*** Data to process

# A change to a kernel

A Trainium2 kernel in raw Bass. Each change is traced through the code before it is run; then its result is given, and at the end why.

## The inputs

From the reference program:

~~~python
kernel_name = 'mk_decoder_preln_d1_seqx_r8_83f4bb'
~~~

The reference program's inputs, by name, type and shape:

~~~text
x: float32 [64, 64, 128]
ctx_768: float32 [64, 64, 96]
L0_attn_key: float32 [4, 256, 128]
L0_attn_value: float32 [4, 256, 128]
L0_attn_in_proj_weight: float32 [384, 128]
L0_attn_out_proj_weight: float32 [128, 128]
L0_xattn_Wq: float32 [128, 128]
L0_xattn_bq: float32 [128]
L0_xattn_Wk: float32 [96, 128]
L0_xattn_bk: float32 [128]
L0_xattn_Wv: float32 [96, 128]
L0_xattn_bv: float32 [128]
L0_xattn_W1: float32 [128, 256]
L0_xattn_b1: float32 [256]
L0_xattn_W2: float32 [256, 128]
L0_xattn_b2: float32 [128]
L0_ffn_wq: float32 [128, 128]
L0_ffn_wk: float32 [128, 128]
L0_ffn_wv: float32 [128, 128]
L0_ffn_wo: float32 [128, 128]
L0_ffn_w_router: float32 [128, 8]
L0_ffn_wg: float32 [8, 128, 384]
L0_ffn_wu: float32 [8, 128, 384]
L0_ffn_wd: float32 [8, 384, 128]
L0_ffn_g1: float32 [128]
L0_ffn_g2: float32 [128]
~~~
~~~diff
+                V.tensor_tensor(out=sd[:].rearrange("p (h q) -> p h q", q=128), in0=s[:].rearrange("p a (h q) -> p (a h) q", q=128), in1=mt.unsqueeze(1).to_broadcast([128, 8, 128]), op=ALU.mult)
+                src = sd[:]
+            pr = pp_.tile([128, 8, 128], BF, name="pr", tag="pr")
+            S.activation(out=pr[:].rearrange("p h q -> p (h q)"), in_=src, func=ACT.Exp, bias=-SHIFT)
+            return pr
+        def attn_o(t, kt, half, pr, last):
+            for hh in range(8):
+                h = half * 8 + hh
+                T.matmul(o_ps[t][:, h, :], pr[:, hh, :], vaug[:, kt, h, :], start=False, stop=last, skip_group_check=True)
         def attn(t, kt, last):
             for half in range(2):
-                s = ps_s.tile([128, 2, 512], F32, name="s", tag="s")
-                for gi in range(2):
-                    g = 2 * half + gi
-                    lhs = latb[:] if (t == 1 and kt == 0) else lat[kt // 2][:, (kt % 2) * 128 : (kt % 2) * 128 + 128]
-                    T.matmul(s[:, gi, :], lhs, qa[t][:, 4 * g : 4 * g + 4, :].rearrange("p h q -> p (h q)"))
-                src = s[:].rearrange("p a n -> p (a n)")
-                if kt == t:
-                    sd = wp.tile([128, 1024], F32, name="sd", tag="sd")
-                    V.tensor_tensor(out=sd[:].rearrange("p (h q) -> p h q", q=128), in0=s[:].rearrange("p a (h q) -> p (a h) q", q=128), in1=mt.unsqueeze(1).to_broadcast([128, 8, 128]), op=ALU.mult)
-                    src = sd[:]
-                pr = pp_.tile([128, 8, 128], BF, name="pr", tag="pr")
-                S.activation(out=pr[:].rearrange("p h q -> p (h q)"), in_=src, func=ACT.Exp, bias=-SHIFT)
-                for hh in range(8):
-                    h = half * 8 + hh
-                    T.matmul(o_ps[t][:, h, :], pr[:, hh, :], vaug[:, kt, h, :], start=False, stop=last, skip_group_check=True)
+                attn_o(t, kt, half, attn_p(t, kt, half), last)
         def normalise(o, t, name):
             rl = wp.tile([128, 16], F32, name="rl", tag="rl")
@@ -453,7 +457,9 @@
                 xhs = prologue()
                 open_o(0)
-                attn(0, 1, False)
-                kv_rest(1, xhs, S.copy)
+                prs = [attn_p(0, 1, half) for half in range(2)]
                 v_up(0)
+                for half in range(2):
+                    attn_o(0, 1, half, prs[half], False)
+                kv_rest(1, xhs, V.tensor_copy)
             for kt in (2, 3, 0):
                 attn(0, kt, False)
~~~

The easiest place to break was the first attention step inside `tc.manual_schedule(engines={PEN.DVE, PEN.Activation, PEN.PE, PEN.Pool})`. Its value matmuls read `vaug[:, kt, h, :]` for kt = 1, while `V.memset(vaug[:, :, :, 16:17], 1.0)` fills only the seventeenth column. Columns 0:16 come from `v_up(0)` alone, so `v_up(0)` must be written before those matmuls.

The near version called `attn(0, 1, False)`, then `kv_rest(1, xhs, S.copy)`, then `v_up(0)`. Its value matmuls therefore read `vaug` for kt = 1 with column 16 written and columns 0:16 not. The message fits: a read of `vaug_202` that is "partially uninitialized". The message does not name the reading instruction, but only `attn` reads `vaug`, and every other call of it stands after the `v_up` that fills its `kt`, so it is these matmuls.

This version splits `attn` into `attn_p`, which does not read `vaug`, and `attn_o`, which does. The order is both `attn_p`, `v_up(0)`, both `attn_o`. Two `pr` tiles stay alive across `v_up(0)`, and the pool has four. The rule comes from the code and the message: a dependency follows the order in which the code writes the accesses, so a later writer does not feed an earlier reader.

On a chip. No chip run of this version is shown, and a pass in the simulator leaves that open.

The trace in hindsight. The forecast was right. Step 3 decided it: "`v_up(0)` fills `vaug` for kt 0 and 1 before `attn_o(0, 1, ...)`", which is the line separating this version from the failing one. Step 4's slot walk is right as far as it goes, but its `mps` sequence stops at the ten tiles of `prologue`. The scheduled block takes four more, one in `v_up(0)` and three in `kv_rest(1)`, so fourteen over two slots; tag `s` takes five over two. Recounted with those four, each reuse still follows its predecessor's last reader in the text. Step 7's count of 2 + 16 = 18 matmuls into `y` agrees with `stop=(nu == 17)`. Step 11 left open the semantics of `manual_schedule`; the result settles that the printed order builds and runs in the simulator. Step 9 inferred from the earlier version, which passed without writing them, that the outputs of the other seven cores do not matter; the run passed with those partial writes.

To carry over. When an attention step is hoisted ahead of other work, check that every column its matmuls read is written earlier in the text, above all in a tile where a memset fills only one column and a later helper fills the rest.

******
*** Data to process

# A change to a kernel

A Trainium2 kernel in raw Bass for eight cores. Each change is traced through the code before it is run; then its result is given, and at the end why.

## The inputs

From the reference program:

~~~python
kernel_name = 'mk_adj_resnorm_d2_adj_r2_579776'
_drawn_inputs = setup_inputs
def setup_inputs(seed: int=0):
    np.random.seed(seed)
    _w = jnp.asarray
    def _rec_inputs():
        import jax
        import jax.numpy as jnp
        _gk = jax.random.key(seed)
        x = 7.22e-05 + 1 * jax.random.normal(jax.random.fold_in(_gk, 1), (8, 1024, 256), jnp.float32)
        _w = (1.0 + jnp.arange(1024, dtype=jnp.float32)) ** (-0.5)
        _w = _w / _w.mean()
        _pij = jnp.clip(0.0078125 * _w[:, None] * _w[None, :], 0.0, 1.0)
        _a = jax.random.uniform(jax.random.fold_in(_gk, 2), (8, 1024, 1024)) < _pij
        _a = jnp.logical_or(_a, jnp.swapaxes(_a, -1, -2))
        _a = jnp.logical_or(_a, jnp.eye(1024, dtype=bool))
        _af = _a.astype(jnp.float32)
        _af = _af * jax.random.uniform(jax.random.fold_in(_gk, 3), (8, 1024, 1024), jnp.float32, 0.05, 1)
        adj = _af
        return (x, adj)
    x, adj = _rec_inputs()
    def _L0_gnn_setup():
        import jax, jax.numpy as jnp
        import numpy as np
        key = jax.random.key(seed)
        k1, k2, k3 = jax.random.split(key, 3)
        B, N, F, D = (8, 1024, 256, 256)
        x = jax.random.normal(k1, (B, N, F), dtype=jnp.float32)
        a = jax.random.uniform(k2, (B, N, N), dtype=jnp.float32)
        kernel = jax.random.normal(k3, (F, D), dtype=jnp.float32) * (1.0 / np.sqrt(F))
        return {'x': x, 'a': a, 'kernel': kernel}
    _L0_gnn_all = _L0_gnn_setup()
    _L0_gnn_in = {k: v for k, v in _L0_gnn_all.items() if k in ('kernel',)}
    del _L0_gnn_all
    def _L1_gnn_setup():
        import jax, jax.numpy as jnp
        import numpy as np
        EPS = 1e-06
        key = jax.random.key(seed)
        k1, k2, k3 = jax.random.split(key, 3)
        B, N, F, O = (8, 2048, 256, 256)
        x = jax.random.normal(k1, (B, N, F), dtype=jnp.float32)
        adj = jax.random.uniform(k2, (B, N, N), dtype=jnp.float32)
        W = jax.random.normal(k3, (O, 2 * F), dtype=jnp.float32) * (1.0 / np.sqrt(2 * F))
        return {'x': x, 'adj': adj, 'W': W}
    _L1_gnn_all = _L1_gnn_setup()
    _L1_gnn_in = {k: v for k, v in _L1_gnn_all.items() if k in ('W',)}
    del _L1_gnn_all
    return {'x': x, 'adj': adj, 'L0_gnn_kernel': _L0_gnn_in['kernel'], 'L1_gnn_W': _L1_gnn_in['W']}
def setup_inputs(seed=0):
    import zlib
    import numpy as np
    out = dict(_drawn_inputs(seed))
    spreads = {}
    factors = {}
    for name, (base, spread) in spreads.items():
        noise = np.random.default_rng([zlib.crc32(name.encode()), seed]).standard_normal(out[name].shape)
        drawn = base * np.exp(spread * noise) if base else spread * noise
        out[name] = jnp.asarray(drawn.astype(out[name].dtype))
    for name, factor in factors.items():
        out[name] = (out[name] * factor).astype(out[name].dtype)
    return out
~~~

******

### Exercise goal
Quote the listing above, but only from the line that shows "The near version" through the line that shows "On a chip. No".

### Solution to the exercise
The near version called `attn(0, 1, False)`, then `kv_rest(1, xhs, S.copy)`, then `v_up(0)`. Its value matmuls therefore read `vaug` for kt = 1 with column 16 written and columns 0:16 not. The message fits: a read of `vaug_202` that is "partially uninitialized". The message does not name the reading instruction, but only `attn` reads `vaug`, and every other call of it stands after the `v_up` that fills its `kt`, so it is these matmuls.

This version splits `attn` into `attn_p`, which does not read `vaug`, and `attn_o`, which does. The order is both `attn_p`, `v_up(0)`, both `attn_o`. Two `pr` tiles stay alive across `v_up(0)`, and the pool has four. The rule comes from the code and the message: a dependency follows the order in which the code writes the accesses, so a later writer does not feed an earlier reader.

On a chip. No chip run of this version is shown, and a pass in the simulator leaves that open.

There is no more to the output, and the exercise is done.